Judgment_Enhancement_Engine

PassAudited by VirusTotal on May 4, 2026.

Overview

Type: OpenClaw Skill Name: judgment-enhancement-engine Version: 1.0.0 The skill bundle implements a legitimate Monte Carlo lookahead engine for decision-making enhancement in AI agents. The core logic in 'engine.py' uses standard mathematical and probabilistic methods (expected utility, variance, risk-adjusted scoring) without any external dependencies, network access, or sensitive file system operations. The setup scripts ('scripts/setup.sh') and test files are focused solely on environment verification and running the built-in GridWorld demo.

Findings (0)

Artifact-based informational review of SKILL.md, metadata, install specs, static scan signals, and capability signals. ClawScan does not execute the skill or run runtime probes.

What this means

Running setup will execute local code from the skill package on the user's machine.

Why it was flagged

The optional setup script runs local Python verification code and then runs the engine demo.

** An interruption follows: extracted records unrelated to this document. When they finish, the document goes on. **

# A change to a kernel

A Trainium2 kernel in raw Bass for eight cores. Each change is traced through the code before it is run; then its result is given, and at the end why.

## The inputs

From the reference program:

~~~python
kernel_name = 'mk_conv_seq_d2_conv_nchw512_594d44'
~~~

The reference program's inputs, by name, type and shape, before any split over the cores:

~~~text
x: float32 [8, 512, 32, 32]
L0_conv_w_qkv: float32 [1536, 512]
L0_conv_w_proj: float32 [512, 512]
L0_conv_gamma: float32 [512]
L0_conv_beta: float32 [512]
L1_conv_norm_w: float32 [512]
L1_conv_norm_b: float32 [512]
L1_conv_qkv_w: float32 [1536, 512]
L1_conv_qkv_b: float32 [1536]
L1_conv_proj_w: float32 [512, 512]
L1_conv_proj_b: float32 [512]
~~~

This is expected for a local Python skill and shows no download, network, or destructive behavior, but it is still code execution the user should choose deliberately.

Skill content
$PYTHON -c "... from engine import JudgmentEnhancementEngine ..."\n$PYTHON "$ENGINE_PY"
Recommendation

Review the setup script before running it, and run it only from a trusted installation location.

What this means

Past recorded outcomes may bias future suggested actions, and sensitive action labels or utilities could remain in process memory until cleared.

Why it was flagged

The engine stores bounded in-memory state/action outcome history and uses it for historical correction. This is disclosed and purpose-aligned, but stored outcomes can influence later recommendations if the same engine instance is reused.

Skill content
self._history: List[Tuple[int, Action, float]] = []\n...\ndef record_outcome(self, state: State, action: Action, actual_utility: float) -> None:
Recommendation

Use trusted outcome data, avoid placing secrets in action/state labels, and call clear_history or reduce history_size when history should not carry over.